31.       Where several d.c. services, usually of a similar type, are grouped to be supplied from a single D.C. Supply System, that system is termed a ‘central’ one.  Where a d.c. supply is provided for a single equipment, that is a ‘dedicated’ system.  Examples of central systems are: main switchgear closing and tripping; fire and gas detection; communications supplies.  Examples of dedicated systems are: gas-turbine or diesel engine starting; navigational aids; emergency radio.                                                          (3.6)

32.          Certain important services such as process instrumentation require unbroken a.c. supplies. This is achieved by providing a battery-supported d.c. system followed by an inverter to convert the assured d.c. power into a.c.                                                                                                                         (3.11)
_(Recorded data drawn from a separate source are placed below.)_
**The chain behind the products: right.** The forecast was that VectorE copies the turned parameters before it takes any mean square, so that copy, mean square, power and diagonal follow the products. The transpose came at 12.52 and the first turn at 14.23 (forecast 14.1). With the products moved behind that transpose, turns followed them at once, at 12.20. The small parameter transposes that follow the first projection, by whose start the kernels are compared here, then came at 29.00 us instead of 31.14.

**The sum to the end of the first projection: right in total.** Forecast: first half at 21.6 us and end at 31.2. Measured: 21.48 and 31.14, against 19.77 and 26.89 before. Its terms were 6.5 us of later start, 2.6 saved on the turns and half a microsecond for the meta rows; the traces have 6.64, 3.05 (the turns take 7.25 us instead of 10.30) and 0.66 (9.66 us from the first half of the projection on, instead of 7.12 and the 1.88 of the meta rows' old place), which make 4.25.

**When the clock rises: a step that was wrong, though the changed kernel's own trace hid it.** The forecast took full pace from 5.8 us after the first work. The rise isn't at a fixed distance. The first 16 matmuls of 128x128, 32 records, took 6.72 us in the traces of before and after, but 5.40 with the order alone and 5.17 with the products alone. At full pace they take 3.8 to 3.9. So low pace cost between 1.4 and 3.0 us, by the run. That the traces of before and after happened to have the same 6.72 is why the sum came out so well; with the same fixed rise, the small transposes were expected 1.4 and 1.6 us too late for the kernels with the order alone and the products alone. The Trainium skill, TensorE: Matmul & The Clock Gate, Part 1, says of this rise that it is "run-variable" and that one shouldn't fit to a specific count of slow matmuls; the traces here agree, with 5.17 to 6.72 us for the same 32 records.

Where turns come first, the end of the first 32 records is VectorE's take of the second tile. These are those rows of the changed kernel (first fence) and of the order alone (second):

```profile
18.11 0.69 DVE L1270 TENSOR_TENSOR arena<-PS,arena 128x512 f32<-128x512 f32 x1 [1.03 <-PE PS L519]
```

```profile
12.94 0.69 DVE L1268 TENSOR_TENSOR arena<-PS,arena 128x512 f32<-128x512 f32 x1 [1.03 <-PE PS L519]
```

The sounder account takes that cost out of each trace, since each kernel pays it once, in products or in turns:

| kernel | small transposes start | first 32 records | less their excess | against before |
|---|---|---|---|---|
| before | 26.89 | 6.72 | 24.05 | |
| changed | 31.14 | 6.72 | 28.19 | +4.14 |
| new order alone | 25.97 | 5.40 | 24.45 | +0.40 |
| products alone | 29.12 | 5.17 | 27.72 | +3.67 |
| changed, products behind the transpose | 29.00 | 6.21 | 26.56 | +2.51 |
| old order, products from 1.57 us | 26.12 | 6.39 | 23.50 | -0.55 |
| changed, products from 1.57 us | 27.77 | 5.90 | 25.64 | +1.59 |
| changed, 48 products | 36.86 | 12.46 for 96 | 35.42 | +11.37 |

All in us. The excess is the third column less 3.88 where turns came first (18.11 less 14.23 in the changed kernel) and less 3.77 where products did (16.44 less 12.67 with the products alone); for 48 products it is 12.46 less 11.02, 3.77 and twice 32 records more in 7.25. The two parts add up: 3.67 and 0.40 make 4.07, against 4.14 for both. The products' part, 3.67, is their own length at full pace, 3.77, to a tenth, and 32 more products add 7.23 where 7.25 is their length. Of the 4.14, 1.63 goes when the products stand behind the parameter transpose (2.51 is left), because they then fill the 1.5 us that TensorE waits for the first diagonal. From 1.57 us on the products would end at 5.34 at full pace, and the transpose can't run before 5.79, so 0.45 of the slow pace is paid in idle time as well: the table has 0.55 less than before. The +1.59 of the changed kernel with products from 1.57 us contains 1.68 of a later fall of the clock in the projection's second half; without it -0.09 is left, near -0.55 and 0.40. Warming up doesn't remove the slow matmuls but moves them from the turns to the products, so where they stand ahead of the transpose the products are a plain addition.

33.       If the boost-charging voltage were first applied to a discharged battery, the charge current would be so high that the battery might be damaged and the rectifier overloaded.  Current-limiting circuits therefore ensure that the charge current cannot exceed a safe value - this is the ‘constant-current’ mode.  After the battery emf has risen to the point where the charge current will not exceed the safe value, the charge automatically becomes constant-voltage, and the charge current tapers off (Fig 3.6).                (3.8)

34.       Instruments and relays connected directly to the main system must be insulated to withstand the full mains voltage.  In HV systems (6.6kV or 11kV) this is not practical.  Also current-operated instruments and relays must be able to carry the full fault current of the main system - again not practical.  Such devices are therefore operated through instrument transformers (VTs and CTs).             (4.2, 4.3)

35.       Measurement instrument transformers must maintain their specified accuracy over the normal working range of currents and a little above; accuracy in the fault range is not important.  Protective instrument transformers must have their specified accuracy in the range of fault currents; accuracy in the normal working range is not important.                                                                               (4.4)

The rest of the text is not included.